Two individuals and a trustee company have been banned from acting as pension trustees following a pension scams investigation by The Pensions Regulator (TPR).
TPR's determination panel, a separate division from the regulator, banned David Fellowes, Francine Becker and a company they controlled, Avalon Pension Trustees Limited, from acting as trustees of trust schemes in general.
The panel determined which decisions TPR could make. The panel also appointed independent trustee Dalriada to take control of the schemes and ensure they were administered properly.
According to TPR, Fellowes and Becker acted as trustees of nine pension schemes that were involved in scams activity. In a letter to the regulator in October 2013, Avalon was appointed to replace Fellowes and Becker as the trustee, but no date was given for this appointment, suggesting the individuals were controlling Avalon.
TPR also noticed more than £11m of funds were paid into the schemes in seven months of the first scheme set up by Fellowes and Becker. The regulator suggested "pension liberation" (pension scam) was taking place and said any trustee would have noticed this scam.

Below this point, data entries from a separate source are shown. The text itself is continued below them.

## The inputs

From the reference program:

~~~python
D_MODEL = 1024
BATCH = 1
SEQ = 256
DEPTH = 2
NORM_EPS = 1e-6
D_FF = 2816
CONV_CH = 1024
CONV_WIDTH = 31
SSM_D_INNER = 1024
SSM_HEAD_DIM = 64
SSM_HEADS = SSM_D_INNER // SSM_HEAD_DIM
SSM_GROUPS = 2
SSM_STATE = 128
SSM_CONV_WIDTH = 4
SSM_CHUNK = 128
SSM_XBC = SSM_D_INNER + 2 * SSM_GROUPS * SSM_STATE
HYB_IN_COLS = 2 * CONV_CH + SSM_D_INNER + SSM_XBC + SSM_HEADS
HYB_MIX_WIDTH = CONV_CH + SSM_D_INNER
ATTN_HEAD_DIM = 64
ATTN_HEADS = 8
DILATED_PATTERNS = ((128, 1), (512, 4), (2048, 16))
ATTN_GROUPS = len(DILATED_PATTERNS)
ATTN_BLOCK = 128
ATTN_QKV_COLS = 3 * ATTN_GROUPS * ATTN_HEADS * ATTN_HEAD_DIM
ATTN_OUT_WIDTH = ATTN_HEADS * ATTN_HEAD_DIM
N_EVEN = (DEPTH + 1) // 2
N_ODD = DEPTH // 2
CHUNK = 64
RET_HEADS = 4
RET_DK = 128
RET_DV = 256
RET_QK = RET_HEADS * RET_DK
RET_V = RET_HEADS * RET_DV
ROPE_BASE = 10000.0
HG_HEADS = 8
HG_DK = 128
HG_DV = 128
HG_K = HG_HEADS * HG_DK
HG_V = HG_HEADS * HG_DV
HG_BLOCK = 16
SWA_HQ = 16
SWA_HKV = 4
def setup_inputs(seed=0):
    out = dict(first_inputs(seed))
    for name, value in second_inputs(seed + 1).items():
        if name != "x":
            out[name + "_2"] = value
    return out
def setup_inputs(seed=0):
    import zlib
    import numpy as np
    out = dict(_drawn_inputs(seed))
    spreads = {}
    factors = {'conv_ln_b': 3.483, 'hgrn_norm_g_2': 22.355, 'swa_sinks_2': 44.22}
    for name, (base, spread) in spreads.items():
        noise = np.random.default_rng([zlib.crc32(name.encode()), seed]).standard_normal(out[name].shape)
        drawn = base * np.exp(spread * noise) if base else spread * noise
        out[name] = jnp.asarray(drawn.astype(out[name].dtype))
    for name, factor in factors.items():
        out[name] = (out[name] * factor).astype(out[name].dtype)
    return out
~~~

The regulator argued that the trustees did not have sufficient skill, understanding, or sufficient interest to manage the schemes and act in the interests of its members. It said trustees demonstrated a "lack of integrity" due to a series of "persistent breaches of pension legislation".
For example, TPR said four of the nine schemes were not registered with TPR and this was in breach of registration requirements. Moreover, the trust deeds were "fundamentally contradictory" as the trustees stated the schemes were both occupational and personal pension schemes, which the regulator said was not possible.
TPR also noted the trustees had invested a "substantial proportion" of the schemes' assets in an offshore bond which Dalriada confirmed as "high risk". The fees charged by Fellowes and Becker were considered to be "inappropriate, excessive and in breach of trust". TPR concluded Avalon was used as a payment vehicle for Fellowes and Becker - further evidence of pensions liberation.
Andrew Warwick-Thompson, TPR's executive director, said: "This case illustrated a number of hallmarks of pension scams including cold-calling, excessive fees, high-risk investments based overseas and incorrect statements to members as to the tax consequences of transferring to the scheme."
He added: "We're working with the pensions industry, government, other regulators and the police to disrupt pension scams. We're taking action in the courts to shut down scam schemes, and in the regulator's determinations panel to appoint independent trustees to make sure schemes are run legitimately."